Mamoru ne se donna même pas la peine de rétorquer, et se contenta, malgré la fatigue, de lever son sabre afin de se mettre en garde.
Ces deux larrons constituaient l’unique obstacle entre lui et son clan.
S’il ne survivaient pas à ce combat, au moins il emporterait l’un d’entre eux dans la mort.
Le lancier se rapprochait, contrairement au sabreur qui le contournait.
Alors qu’il se concentrait, il vit du coin de l’œil le sabreur bouger brusquement.
Mamoru pensa à une feinte, car seul le lancier avait l’avantage sur le sabre, par la longueur de son arme.
Il vit juste. Le lancier le chargea.
Prêt à réceptionner le coup, il dévia la pointe de la lance du bout de son sabre.
La lance s’enfonça dans le sol.
Emporté par son élan, le lancier tituba.
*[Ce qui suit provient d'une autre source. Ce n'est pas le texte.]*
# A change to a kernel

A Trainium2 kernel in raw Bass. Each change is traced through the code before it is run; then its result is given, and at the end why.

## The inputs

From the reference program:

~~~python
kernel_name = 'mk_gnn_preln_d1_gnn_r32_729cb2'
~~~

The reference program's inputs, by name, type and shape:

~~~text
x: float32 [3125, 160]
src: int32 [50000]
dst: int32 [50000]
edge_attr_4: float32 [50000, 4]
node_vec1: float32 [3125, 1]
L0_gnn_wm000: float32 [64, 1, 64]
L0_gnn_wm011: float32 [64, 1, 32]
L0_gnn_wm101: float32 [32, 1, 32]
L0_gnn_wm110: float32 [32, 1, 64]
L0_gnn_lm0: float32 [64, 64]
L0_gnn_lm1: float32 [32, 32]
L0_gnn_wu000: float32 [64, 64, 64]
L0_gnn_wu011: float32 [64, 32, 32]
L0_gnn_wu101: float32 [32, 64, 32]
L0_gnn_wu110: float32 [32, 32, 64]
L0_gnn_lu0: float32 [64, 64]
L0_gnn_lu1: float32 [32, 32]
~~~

Mamoru profita de cette ouverture et envoya le bout de son sabre dans la gorge de l’adversaire.
Ce dernier, les yeux écarquillés, s’effondra dans un dernier gargouillis ensanglanté.
Dégageant sa lame des chairs du lancier, Mamoru entendit un cris derrière lui.
Faisant volte-face, le soleil dans les yeux, il eut à peine temps d’apercevoir le deuxième guerrier se précipitant vers lui, sabre armé au dessus de sa tête.
Sachant qu’il était trop tard pour dévier le coup, il lança le tranchant de son sabre vers le tronc du sabreur, espérant le prendre de vitesse.
Le sang du torse de ennemi giclant sur son visage, il savait que sa lame avait atteint son objectif. Le sabreur s’étant figé derrière lui, Mamoru se retourna.
Par chance, son sabre l’avait touché au flanc, à la jointure des deux faces de son plastron.
Le guerrier, se vidant de son sang, le toisait, lâchant son arme.
Dans un dernier râle, il s’écroula sur le cadavre de son compagnon, mort avant de toucher le sol.
Le souffle court, le samouraï mis un genou à terre, sentant un liquide couler sur son front et dans ses yeux.
Portant sa main au visage, il pensa d’abord au sang de son dernier opposant.
Mais il comprit, sentant ses forces le quitter, qu’il s’agissait du sien.
Mamoru sentit ses jambes se dérober sous son poids.
Avec le poids de son équipement, il sentait également le poids de ses années de servitude, de ses nombreuses batailles gagnées au profil de son clan.
Le samouraï n’avait aucun regret. Il ne faisait que son devoir.
Sentant ses dernières forces l’abandonner, Mamoru jeta un ultime regard vers le lointain mont Aso, où les derniers des siens survivaient.
Sa tête reposant sur le sol, le samouraï sourit, avant de fermer les yeux définitivement.
J’aime beaucoup l’univers et c’est bien écrit.
C’est juste un texte court ou tu comptes faire une histoire plus longue ?
Yop ! Aucune idée, j’avoue que ça me botterait bien d’en faire un récit plus long. J’aime bien le contexte historique de ce genre d’histoire.